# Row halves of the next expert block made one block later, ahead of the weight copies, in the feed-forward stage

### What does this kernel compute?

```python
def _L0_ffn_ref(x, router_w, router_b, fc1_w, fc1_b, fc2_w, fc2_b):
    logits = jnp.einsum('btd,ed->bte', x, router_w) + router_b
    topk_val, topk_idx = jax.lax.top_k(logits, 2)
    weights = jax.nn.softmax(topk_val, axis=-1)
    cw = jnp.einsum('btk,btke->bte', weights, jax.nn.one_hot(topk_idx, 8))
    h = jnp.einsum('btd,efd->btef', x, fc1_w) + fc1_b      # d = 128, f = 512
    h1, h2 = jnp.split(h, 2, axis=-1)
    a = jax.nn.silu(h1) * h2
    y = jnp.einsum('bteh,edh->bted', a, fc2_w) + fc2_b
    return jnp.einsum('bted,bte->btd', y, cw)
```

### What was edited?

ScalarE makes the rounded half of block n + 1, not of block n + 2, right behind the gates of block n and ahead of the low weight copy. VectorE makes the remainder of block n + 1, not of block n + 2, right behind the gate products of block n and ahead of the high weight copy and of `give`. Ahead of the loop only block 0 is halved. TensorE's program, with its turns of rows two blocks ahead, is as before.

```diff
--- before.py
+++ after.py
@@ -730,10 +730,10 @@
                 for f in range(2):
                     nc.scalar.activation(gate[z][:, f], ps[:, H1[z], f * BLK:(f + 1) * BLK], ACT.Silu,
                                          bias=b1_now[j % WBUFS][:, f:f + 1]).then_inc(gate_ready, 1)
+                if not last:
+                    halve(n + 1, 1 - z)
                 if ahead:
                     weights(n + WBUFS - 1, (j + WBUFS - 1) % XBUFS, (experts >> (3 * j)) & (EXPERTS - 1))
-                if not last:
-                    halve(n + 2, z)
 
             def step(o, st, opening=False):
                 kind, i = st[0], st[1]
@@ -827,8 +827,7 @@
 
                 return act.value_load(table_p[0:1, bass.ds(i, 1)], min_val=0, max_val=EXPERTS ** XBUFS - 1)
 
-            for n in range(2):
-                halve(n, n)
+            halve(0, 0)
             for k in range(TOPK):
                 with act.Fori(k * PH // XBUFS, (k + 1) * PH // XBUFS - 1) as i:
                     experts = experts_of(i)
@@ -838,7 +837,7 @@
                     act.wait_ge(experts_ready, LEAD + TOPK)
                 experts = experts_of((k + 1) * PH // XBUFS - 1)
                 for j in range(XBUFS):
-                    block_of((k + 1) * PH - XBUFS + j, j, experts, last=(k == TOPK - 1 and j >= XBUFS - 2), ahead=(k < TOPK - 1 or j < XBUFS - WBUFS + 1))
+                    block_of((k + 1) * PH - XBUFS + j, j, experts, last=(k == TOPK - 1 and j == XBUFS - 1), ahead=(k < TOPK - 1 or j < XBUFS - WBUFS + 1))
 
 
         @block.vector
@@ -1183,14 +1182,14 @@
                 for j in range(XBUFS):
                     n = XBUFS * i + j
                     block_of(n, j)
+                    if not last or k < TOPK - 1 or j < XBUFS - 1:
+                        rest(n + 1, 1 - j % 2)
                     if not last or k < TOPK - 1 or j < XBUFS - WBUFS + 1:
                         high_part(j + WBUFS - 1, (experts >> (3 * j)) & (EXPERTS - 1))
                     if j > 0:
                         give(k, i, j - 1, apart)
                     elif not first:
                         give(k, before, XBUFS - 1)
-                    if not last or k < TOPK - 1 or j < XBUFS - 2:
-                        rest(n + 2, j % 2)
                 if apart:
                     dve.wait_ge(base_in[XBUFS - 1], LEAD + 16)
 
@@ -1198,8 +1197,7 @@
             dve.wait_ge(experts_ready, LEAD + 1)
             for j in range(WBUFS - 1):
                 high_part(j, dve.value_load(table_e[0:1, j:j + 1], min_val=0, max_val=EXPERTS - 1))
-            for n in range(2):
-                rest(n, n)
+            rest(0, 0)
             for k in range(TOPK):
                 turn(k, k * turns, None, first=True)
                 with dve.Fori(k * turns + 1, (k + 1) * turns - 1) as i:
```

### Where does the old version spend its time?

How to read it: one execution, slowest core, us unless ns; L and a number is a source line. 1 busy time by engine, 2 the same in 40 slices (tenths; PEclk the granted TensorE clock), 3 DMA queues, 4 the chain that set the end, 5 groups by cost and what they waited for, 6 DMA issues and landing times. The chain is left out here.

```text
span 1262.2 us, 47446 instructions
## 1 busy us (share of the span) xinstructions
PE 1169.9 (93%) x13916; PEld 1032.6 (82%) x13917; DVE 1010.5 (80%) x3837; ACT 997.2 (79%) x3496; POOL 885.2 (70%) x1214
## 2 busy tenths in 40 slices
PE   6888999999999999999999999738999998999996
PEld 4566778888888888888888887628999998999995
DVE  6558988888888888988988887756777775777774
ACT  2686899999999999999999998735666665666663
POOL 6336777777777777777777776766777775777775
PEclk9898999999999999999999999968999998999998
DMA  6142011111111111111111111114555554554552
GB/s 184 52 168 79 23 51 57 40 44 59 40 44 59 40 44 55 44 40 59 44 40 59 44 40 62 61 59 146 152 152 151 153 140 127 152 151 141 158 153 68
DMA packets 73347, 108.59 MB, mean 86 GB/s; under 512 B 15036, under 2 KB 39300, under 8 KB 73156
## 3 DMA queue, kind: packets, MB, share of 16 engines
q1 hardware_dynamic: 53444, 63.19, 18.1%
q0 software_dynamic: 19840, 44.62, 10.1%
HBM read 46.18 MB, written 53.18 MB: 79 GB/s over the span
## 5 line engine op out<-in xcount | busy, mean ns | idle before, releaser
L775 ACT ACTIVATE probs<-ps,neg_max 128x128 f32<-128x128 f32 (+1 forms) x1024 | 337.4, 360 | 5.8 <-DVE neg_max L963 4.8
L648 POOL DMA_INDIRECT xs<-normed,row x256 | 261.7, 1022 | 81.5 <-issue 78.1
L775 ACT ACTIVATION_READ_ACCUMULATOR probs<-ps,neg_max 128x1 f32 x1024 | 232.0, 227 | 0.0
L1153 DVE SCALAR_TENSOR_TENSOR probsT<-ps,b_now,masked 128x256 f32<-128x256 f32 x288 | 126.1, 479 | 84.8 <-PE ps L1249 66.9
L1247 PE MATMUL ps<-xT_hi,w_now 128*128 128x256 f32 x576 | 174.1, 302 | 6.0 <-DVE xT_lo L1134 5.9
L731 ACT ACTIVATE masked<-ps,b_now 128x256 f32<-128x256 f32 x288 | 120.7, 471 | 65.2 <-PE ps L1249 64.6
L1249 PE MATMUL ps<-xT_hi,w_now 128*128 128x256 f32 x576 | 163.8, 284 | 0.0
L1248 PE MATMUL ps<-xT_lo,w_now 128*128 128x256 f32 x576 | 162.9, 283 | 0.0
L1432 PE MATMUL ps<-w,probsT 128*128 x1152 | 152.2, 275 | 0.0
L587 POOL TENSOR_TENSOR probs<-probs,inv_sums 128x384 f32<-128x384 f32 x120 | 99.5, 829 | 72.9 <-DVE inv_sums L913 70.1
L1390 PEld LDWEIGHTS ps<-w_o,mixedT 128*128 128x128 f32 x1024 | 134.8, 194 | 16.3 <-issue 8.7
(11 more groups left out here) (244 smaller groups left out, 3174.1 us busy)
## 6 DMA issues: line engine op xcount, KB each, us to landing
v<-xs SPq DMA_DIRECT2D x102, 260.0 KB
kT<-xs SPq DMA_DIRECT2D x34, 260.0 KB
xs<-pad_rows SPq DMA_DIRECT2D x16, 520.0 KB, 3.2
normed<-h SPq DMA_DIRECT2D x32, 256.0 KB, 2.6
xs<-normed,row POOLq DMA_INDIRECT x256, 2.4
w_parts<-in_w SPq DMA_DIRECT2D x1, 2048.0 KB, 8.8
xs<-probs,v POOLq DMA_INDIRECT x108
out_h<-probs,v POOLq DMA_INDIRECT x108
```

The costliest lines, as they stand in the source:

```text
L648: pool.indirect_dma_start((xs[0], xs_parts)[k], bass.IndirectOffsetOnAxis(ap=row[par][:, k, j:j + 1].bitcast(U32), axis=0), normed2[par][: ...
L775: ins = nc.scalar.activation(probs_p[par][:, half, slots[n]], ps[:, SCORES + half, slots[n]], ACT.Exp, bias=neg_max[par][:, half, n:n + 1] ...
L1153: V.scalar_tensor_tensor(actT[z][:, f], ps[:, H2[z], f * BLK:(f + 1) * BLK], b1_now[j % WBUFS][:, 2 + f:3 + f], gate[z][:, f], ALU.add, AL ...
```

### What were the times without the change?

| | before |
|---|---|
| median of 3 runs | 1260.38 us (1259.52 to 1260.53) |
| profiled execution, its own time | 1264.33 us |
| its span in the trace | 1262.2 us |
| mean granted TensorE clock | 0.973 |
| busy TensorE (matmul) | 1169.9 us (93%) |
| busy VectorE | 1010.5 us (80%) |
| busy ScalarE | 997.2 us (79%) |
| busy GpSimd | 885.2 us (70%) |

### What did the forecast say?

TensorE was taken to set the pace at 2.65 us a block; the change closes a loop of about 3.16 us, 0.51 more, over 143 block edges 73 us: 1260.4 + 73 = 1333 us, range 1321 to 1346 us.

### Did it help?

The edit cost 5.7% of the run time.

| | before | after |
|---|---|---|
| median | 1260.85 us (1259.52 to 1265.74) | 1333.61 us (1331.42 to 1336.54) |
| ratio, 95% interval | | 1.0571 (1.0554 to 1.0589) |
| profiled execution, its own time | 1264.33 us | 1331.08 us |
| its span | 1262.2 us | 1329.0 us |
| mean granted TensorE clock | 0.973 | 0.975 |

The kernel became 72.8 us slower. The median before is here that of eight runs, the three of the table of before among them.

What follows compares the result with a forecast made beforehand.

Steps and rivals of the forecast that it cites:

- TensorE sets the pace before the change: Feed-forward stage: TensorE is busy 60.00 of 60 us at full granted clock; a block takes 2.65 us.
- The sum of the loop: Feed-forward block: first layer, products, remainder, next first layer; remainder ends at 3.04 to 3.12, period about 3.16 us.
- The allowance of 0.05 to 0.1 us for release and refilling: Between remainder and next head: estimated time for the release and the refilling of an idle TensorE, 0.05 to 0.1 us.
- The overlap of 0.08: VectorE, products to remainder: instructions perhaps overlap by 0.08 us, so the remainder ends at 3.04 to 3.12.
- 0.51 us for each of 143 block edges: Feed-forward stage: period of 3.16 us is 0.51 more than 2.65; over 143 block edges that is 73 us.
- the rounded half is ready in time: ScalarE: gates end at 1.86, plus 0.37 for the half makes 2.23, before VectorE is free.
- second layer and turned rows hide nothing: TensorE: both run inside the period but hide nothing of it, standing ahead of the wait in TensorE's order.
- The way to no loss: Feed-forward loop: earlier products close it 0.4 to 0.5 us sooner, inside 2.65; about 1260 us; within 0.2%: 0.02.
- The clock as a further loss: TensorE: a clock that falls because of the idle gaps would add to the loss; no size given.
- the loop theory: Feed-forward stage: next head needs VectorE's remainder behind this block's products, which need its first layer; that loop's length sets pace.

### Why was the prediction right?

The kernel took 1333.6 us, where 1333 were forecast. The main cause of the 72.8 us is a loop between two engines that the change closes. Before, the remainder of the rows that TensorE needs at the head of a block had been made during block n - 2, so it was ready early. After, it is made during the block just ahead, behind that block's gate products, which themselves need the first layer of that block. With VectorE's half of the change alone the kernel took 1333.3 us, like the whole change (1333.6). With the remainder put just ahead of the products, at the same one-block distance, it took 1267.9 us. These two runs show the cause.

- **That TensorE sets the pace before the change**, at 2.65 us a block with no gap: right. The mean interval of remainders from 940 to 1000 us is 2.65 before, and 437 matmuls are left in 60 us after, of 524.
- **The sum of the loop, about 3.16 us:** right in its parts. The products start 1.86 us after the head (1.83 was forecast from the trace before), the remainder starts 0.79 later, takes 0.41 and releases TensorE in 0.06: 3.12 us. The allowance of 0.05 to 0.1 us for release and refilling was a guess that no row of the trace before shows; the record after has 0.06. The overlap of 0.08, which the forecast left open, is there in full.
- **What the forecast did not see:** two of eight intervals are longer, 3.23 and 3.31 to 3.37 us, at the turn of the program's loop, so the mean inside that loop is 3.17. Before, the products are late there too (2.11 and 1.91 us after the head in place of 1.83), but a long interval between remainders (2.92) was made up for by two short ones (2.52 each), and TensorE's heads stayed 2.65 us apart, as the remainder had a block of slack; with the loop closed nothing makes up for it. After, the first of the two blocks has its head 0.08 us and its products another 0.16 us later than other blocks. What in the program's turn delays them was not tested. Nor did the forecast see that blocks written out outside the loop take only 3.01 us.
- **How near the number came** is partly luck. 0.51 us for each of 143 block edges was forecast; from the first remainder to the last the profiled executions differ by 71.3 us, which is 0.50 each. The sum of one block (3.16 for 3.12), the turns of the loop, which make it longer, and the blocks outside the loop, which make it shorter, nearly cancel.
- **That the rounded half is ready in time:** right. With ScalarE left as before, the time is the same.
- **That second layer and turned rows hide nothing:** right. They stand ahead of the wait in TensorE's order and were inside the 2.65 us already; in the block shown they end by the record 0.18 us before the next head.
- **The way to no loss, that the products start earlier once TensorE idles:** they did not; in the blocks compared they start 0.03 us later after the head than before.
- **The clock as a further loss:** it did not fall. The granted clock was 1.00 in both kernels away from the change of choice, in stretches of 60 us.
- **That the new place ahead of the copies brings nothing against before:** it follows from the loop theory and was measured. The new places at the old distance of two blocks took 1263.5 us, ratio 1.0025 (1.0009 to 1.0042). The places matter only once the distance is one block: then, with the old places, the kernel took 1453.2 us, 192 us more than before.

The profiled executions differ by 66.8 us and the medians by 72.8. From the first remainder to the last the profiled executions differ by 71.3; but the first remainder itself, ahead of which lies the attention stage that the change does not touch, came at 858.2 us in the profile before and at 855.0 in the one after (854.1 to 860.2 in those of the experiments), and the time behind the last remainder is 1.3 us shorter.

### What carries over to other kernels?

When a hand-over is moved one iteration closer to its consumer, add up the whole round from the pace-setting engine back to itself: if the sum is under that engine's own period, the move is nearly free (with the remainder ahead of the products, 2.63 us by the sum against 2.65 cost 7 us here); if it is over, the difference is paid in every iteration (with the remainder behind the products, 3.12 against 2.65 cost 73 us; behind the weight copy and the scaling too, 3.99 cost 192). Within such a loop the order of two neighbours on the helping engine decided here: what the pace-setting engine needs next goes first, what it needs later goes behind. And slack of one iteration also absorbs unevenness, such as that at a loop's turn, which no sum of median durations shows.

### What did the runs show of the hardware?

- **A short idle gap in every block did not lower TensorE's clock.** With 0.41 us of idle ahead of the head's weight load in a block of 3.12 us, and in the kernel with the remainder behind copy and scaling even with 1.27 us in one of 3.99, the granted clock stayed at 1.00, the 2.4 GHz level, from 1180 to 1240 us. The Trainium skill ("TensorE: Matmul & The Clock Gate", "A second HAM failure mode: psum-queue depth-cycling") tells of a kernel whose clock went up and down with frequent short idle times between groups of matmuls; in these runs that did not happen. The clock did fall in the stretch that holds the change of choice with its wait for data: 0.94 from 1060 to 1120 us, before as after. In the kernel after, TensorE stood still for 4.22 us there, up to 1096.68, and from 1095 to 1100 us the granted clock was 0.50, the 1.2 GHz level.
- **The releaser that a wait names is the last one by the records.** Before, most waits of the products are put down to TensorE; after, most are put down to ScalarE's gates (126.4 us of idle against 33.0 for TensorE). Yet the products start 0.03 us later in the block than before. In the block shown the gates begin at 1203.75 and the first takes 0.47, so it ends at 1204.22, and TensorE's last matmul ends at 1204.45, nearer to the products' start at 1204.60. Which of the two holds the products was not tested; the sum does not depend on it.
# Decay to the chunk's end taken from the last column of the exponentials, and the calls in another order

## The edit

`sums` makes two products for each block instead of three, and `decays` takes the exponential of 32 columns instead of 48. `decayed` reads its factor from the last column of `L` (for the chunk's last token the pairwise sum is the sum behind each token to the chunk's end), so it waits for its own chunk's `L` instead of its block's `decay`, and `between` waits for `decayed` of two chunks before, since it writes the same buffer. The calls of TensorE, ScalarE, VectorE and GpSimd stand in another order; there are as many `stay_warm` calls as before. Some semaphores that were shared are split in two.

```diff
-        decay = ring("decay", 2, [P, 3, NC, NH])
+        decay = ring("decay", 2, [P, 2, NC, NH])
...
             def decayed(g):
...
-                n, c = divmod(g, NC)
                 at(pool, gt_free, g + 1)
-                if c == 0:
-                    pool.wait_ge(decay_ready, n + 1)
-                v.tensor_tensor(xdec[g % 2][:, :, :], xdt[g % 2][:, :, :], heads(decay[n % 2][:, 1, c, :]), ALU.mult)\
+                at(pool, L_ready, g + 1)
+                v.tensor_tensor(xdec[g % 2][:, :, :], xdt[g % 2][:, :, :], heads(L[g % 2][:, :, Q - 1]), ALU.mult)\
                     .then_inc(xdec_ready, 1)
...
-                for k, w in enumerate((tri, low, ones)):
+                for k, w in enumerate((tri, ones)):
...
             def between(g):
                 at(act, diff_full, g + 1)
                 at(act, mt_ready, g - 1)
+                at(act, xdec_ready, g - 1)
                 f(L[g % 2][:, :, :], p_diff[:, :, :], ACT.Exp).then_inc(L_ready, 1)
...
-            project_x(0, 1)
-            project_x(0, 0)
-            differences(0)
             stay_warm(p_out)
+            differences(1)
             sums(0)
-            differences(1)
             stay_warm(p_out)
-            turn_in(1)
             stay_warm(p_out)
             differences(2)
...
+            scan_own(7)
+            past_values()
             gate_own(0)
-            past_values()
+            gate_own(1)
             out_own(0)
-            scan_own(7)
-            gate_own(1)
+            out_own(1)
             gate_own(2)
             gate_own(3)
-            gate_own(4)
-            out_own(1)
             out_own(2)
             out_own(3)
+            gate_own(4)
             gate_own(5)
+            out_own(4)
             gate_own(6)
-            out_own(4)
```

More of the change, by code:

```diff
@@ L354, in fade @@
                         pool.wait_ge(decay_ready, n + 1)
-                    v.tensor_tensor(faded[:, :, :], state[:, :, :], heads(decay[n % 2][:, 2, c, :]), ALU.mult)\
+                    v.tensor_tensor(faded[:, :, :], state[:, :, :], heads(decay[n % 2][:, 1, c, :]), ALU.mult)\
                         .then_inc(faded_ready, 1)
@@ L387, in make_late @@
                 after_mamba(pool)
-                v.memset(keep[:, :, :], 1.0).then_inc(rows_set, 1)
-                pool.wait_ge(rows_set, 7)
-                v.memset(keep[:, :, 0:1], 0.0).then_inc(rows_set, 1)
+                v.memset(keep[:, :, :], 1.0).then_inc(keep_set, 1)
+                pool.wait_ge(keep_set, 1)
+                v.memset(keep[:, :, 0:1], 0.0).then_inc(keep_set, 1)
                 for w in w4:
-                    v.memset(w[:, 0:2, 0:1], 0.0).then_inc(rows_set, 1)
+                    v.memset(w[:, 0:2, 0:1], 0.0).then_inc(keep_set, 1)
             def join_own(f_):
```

— Task objective —
Find the line with "885.2 us (70%) |" in the entries above. Retype it and each line after it, exactly, through the line with "1329.0 us |", and stop there.

— Result of this task —
| busy GpSimd | 885.2 us (70%) |

### What did the forecast say?

TensorE was taken to set the pace at 2.65 us a block; the change closes a loop of about 3.16 us, 0.51 more, over 143 block edges 73 us: 1260.4 + 73 = 1333 us, range 1321 to 1346 us.

### Did it help?

The edit cost 5.7% of the run time.

| | before | after |
|---|---|---|
| median | 1260.85 us (1259.52 to 1265.74) | 1333.61 us (1331.42 to 1336.54) |
| ratio, 95% interval | | 1.0571 (1.0554 to 1.0589) |
| profiled execution, its own time | 1264.33 us | 1331.08 us |
| its span | 1262.2 us | 1329.0 us |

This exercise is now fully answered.